The French scientist Ernest Mercadier, another inventor of
incandescent light bulbs, persuaded Bell for a while to use
the term "radiophone" because the device's mirrors relied on
the sun's radiant energy.
By 1904 telephones had gradually started to appear in cities
(Ulysses mentions them in five chapters), and Marconi's
radios were proving capable of transmitting signals over
considerable distances, but the photophone was not a feature
of everyday life. From 1901 to 1904 a German scientist named
Ernst Ruhmer conducted a series of experiments that extended
the device's range to several miles, using naval searchlights
in some models to show that the technology could work even at
night. The British navy, and other European armed forces,
continued to develop and adopt photophones for several decades
afterwards, so Joyce might well have heard reports of the
device's potential when he began writing Circe in
1920.
It is possible that none of this technology lies behind
Joyce's reference to a sunphone, because Thomas Jefferson
Shelton popularized that word in the 1910s and 20s as an
aspect of his cosmic vibrations.

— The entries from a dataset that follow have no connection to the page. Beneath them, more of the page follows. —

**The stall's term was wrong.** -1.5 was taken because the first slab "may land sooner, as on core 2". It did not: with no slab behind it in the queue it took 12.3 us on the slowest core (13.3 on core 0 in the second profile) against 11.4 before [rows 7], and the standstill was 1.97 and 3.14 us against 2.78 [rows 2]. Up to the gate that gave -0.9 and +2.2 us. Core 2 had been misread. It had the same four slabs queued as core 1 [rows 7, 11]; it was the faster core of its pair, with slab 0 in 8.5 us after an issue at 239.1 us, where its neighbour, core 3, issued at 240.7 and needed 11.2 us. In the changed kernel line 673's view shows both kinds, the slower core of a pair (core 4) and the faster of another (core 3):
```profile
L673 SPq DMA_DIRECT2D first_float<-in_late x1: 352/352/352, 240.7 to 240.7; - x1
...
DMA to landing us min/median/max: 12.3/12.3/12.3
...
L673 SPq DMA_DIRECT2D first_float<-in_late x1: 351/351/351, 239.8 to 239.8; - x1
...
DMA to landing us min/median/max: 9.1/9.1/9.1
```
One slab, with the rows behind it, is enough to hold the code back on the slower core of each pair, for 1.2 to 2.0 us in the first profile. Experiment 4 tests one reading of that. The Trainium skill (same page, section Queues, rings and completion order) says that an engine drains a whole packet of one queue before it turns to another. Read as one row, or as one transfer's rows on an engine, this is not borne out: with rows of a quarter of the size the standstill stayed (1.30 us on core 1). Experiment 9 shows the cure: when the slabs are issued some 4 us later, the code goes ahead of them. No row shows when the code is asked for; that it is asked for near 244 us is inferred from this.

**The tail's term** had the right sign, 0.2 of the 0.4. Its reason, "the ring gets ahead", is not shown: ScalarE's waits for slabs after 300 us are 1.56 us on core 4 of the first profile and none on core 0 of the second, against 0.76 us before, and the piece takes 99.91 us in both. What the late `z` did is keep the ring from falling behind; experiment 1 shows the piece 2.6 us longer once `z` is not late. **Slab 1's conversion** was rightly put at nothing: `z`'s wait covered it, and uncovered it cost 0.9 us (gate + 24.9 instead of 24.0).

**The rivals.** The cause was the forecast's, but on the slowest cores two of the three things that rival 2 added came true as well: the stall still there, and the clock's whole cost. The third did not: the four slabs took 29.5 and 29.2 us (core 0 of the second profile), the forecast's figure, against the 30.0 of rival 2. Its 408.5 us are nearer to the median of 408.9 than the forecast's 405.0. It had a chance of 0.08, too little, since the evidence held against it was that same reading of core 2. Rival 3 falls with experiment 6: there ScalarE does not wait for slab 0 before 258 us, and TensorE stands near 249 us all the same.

As Harald Beck and John
Simpson note on a JJON page, the Miami Herald
reported on 27 September 1916 that "T. J. Shelton
advertises Sunphone and Sunsense, which ‘leads you into real
and genuine telepathy so that you can talk to God, your
neighbor, and yourself’. ‘Sunphone and Sunsense’, he
says, is dictated by himself the way he thinks it ought to be
written and taken down by his wife the way she thinks it ought
to be written, thus giving the product of both brains and
leaving the last word where it belongs both in new and old
thought." On 15 October 1921 the Oakland Tribune
advertised "Sunphone Sermons By T. J. Shelton, Preacher
Writer Teacher" in the Hotel Oakland.
Given Joyce's prodigious propensity for layering multiple
signifying contexts on top of one another, however, it makes
sense to consider that he may be alluding both to Shelton and
to the technological device. Indeed, it seems quite likely
that reports of the revolutionary technology inspired Shelton
to dream up a new catchy, lucrative label for marketing his
telepathic gifts. Nothing in Beck and Simpson's reporting
indicates that he treated the sunphone idea as anything other
than a vague metaphor for instantaneous spiritual
communication. In Joyce's hands, though, the telepathy
involves telephony: Elijah operates a "trunk line" and
offers his subscribers "the cutest snappiest line out."

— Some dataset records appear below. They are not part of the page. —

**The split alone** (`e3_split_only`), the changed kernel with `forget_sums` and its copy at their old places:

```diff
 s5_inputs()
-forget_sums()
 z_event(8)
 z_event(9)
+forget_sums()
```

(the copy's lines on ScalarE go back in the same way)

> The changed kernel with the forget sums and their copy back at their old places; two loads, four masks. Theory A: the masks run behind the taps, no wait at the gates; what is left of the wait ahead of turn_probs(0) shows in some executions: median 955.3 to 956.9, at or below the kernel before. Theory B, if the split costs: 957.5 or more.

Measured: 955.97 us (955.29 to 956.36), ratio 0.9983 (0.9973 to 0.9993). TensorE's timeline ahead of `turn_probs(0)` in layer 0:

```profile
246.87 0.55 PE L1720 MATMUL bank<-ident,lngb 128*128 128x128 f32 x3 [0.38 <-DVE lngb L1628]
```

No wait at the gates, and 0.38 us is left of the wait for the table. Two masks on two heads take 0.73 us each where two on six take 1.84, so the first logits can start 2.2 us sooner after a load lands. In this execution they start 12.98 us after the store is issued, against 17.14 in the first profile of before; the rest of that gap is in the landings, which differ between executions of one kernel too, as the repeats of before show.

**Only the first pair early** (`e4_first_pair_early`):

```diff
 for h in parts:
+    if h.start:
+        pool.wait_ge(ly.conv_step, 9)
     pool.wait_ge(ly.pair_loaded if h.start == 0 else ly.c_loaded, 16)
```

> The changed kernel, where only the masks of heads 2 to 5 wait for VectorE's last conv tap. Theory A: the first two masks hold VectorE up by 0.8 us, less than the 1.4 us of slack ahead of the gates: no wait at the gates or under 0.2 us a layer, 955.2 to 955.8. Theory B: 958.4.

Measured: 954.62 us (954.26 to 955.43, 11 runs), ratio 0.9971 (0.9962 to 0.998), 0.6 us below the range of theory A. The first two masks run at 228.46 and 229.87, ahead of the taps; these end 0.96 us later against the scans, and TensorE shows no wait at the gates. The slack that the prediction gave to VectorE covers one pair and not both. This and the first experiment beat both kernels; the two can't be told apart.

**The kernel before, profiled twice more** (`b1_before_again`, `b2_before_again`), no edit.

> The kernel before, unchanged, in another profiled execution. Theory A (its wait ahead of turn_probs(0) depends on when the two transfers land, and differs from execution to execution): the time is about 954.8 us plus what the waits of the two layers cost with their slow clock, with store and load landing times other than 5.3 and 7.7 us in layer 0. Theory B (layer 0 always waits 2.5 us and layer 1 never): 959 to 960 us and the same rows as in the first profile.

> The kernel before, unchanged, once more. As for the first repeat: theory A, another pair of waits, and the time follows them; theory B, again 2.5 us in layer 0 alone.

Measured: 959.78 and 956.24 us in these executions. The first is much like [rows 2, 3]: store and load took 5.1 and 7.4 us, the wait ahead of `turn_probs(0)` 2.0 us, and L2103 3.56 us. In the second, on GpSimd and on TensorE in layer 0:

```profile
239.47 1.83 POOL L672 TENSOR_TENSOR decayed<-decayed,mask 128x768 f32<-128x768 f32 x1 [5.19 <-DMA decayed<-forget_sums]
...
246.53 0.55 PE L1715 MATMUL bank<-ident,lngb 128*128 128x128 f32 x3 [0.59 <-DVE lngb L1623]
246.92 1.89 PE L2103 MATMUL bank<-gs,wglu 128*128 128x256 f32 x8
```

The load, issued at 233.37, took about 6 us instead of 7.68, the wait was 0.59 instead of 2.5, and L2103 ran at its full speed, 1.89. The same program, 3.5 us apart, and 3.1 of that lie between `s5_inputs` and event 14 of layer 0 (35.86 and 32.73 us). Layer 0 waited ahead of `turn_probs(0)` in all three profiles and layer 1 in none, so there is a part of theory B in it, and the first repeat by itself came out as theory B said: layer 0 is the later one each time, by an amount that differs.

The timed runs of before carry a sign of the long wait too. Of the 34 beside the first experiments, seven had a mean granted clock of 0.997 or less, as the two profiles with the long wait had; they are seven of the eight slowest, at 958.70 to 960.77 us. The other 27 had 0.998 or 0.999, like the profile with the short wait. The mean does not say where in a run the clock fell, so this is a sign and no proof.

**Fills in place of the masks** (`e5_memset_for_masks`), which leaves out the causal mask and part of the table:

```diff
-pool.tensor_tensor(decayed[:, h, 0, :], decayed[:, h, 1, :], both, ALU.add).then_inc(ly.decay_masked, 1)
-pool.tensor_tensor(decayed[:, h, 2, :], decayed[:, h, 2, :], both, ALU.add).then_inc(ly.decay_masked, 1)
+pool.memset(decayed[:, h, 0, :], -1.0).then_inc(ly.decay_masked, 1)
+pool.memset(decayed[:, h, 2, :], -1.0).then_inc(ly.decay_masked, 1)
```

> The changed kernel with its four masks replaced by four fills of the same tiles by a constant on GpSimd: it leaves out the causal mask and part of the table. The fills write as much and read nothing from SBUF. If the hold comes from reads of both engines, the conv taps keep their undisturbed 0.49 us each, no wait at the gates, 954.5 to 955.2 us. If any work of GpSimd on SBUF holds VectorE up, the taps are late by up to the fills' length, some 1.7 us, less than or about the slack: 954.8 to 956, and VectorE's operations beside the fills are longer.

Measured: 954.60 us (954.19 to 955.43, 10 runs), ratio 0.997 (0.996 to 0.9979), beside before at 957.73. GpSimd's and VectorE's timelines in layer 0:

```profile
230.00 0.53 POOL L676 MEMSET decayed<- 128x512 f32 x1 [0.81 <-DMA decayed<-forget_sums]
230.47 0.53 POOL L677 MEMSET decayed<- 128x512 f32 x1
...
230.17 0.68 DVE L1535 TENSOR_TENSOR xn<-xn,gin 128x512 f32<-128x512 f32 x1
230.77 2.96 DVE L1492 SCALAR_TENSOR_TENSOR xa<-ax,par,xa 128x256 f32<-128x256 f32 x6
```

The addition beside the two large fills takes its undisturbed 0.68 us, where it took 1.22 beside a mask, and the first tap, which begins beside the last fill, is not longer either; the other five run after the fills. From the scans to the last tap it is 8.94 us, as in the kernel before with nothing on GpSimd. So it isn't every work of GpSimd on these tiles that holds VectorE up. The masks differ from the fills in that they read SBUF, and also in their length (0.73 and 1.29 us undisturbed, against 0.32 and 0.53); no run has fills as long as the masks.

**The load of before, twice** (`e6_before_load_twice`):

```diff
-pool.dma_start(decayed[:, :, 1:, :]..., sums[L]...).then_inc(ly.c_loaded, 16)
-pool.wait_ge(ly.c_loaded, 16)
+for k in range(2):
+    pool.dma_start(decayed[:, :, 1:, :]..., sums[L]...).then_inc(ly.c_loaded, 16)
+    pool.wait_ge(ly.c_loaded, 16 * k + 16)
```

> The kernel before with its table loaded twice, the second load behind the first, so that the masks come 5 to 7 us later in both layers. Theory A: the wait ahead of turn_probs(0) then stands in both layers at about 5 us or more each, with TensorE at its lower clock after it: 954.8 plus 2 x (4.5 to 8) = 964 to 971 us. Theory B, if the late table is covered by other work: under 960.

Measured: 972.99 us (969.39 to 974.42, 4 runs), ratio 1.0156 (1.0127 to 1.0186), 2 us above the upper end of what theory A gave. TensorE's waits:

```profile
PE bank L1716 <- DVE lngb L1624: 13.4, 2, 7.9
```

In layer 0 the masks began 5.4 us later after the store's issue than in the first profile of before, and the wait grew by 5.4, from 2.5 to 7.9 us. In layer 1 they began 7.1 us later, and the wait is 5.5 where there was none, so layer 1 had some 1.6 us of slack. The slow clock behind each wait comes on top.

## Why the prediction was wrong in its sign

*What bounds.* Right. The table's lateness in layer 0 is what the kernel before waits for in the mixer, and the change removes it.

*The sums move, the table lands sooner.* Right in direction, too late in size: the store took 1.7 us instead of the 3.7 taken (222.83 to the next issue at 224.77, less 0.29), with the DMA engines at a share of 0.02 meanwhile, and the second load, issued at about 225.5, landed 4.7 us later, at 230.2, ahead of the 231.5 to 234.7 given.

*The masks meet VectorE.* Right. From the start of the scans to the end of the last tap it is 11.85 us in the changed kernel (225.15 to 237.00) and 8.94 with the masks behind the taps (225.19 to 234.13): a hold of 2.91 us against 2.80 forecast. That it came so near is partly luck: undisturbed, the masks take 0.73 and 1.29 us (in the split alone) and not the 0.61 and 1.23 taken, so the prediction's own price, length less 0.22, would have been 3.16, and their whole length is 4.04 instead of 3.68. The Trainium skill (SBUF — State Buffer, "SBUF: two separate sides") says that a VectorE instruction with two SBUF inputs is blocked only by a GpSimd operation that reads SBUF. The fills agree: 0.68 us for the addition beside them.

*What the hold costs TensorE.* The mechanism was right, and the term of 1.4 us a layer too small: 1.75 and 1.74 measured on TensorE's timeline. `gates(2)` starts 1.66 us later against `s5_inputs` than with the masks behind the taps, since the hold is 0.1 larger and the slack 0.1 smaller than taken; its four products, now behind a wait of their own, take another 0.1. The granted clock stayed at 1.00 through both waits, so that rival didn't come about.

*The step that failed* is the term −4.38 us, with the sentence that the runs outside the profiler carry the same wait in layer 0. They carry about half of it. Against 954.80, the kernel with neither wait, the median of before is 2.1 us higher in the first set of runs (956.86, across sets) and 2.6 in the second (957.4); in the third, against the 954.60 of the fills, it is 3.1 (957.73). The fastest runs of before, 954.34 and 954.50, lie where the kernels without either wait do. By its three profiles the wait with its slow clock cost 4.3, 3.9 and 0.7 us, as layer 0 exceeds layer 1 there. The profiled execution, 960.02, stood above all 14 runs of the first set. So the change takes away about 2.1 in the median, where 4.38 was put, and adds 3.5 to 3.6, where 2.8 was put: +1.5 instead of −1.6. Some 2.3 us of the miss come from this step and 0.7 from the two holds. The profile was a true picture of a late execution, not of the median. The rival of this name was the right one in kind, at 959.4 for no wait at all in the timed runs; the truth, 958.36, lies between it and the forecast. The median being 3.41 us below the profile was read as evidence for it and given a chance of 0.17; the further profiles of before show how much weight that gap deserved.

Following him, one can "Book through to eternity junction."
The associative logic strongly recalls Stephen's thoughts in Proteus,
where umbilical cords become telephone lines connecting mystic
monks to the realm of divinity: "The cords of all link back,
strandentwining cable of all flesh. That is why mystic monks.

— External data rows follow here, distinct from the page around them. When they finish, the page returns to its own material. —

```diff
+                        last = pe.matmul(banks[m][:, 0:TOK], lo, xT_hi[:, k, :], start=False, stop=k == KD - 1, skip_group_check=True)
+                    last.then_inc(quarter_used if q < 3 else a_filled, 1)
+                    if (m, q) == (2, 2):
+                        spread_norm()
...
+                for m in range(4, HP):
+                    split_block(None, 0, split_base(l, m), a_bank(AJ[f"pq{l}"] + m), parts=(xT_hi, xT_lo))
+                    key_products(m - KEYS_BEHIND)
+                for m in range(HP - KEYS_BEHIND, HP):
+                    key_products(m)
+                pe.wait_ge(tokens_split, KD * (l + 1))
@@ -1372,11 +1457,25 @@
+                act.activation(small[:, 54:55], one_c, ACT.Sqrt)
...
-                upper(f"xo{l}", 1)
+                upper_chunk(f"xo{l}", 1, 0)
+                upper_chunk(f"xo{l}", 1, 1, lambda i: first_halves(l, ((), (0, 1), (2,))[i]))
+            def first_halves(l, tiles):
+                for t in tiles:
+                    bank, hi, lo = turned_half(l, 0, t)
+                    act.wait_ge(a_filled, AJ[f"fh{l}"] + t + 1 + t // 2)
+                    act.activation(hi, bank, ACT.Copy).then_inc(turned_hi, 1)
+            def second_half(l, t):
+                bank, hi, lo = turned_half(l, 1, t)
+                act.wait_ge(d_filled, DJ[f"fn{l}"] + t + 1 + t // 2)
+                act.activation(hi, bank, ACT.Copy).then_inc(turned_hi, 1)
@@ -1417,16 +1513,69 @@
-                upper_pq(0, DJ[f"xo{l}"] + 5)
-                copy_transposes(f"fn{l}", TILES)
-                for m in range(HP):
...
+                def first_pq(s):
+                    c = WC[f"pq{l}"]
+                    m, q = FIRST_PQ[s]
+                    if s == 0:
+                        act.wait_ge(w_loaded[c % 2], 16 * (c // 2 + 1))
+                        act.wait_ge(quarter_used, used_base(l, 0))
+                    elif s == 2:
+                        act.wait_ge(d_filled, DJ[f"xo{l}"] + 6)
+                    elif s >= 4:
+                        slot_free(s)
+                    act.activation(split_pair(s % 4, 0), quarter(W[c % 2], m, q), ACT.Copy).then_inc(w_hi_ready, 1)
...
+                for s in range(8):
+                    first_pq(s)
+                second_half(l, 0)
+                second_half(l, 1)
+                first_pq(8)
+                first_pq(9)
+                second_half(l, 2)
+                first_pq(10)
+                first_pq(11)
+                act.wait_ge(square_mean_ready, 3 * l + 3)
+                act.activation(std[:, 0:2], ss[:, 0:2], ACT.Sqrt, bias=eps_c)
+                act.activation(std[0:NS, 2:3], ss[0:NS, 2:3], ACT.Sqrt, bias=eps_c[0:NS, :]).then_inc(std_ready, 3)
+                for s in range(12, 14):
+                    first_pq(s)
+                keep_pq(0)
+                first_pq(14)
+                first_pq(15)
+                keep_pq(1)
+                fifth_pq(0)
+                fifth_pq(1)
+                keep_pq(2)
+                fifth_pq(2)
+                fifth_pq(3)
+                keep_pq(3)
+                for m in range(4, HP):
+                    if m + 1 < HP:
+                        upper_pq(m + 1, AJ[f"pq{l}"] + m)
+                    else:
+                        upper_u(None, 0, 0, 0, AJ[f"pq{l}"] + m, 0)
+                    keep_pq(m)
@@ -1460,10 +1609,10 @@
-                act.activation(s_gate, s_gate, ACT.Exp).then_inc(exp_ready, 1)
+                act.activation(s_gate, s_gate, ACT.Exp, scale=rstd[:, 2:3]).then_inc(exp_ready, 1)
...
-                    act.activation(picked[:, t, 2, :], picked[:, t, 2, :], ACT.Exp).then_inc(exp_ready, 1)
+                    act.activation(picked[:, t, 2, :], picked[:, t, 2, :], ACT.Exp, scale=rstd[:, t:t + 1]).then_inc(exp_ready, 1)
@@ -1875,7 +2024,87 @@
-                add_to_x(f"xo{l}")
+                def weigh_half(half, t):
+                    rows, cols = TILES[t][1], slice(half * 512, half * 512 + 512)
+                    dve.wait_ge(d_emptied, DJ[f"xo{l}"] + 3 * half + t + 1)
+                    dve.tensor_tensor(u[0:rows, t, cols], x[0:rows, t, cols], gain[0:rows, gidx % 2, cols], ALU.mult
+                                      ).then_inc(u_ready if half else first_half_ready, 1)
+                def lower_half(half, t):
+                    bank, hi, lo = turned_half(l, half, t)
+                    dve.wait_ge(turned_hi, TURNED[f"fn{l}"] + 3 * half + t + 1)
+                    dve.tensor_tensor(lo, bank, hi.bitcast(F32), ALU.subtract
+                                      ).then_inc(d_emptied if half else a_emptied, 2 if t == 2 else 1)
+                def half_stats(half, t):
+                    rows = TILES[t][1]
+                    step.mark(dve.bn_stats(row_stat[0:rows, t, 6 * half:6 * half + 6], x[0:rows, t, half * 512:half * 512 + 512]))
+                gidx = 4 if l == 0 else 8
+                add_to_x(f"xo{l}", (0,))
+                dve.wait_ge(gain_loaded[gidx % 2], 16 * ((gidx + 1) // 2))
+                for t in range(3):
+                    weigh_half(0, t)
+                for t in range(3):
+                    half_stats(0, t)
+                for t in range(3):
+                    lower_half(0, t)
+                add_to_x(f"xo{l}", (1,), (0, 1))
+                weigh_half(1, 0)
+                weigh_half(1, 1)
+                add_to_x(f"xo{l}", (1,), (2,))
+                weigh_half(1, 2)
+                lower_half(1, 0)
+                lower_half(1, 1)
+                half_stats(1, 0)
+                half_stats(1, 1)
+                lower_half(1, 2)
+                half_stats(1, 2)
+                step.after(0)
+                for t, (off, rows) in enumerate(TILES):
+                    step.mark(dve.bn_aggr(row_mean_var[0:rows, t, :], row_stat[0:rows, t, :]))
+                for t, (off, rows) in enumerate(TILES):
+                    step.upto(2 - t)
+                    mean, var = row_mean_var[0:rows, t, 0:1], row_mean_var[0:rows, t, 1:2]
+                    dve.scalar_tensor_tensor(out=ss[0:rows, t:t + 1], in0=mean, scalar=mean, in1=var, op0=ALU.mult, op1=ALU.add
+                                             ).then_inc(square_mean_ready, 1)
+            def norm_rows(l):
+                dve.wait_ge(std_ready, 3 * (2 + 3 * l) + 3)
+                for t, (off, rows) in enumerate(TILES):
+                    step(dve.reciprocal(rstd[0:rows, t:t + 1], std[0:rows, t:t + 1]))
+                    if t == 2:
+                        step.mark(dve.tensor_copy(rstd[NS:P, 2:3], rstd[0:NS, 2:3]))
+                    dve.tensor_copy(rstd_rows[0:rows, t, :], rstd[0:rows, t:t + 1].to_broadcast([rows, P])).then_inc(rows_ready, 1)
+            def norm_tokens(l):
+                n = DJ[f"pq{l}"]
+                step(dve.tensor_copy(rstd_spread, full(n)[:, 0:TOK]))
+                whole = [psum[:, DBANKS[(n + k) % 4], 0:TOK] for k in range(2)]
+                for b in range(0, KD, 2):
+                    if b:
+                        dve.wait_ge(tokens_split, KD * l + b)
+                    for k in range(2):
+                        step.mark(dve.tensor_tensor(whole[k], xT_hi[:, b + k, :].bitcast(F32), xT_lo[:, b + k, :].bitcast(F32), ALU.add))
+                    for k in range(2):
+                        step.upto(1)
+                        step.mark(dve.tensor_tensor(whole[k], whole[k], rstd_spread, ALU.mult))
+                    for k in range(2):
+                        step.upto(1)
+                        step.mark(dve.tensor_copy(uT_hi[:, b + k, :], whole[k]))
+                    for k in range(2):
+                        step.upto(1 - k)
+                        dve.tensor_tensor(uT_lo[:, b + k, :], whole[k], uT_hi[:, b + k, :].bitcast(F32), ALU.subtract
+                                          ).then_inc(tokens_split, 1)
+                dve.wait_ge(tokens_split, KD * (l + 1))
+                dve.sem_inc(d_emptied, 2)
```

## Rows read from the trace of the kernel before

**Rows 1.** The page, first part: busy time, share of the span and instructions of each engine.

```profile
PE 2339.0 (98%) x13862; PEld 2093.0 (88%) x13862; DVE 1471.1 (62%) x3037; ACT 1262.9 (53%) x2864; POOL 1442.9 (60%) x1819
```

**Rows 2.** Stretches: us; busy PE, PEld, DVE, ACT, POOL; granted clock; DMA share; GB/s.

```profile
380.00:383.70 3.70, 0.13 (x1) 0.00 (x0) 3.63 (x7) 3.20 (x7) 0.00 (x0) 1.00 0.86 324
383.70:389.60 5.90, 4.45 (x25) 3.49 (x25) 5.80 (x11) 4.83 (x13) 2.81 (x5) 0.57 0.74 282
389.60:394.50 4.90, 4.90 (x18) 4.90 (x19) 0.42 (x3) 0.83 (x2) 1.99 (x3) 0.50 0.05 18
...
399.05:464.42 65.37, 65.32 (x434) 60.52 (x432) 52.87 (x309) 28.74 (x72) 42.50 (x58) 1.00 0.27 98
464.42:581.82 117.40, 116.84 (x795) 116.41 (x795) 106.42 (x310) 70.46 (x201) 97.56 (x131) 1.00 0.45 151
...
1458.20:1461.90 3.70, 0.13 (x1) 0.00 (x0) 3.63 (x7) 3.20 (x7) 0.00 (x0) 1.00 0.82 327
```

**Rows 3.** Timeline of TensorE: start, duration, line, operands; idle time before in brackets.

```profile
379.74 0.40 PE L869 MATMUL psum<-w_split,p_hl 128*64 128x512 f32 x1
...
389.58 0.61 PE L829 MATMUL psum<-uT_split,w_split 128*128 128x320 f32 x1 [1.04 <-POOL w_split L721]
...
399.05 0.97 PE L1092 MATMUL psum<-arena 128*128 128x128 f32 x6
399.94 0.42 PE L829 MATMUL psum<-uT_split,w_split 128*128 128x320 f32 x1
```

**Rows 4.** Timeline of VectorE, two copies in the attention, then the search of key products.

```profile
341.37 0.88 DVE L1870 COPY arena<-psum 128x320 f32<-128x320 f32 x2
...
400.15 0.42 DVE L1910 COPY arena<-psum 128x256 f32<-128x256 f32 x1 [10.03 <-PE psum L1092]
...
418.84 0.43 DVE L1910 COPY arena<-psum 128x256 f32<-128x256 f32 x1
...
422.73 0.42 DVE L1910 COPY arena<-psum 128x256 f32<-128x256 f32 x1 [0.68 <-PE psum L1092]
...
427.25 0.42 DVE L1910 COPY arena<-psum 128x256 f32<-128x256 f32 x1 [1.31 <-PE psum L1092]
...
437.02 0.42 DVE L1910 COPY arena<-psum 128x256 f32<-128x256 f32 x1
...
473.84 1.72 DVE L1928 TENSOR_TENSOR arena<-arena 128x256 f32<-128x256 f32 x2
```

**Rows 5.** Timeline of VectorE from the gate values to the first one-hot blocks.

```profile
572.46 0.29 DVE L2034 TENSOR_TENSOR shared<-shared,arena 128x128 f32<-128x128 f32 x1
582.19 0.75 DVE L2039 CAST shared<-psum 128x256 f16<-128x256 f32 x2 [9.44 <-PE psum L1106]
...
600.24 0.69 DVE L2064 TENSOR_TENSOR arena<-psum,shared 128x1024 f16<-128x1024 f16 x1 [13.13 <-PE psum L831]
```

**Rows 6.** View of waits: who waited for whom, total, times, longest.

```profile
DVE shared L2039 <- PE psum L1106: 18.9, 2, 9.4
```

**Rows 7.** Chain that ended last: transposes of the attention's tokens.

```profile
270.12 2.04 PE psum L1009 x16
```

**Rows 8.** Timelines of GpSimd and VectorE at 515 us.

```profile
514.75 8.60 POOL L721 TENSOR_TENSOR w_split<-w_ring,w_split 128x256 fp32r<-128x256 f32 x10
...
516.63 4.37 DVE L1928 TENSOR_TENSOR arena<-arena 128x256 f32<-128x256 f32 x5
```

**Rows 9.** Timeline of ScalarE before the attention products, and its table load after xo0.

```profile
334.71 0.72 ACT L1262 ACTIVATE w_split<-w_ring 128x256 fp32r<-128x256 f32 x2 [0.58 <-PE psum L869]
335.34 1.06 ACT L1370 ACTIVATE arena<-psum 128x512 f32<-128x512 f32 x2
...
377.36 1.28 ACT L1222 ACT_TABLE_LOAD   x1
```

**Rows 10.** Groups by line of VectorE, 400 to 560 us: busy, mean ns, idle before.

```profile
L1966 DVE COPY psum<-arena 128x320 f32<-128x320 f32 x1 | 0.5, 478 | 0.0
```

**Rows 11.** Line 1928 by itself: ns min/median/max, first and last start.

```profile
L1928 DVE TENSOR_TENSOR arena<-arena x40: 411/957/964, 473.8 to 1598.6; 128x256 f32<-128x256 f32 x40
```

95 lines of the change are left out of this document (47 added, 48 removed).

Will you be as gods? Gaze in your omphalos. Hello! Kinch here.
Put me on to Edenville. Aleph, alpha: nought, nought, one."
If Elijah's words do mockingly combine a huckster's
metaphysics with groundbreaking scientific technology, it
would not be the first time that Joyce made such a seemingly
bizarre connection. Far from seconding Baudelaire's
suspicion that science and metaphysics are antithetical
principles, Joyce repeatedly suggests that the burgeoning
discoveries and inventions of the Victorian era promise to
enlarge perception, understanding, and even emotional and
spiritual experience. Elijah's words about vibrations and
sunphones are bracketed by sounds of a gramophone
singing "Jerusalem! Open your gates and sing Hosanna" and at
the end of his spiel he joins in. In Hades Bloom
thinks of the potential for gramophones and photographs to
keep memories of the departed alive, and of putting telephones
in coffins in case they wake up. The stereoscope
becomes a fulcrum on which Stephen can toggle back and forth
between ordinary perception and spiritual revelation. Parallax,
based on the same optical principles, suggests the benefits of
viewing one's experiences from multiple angles.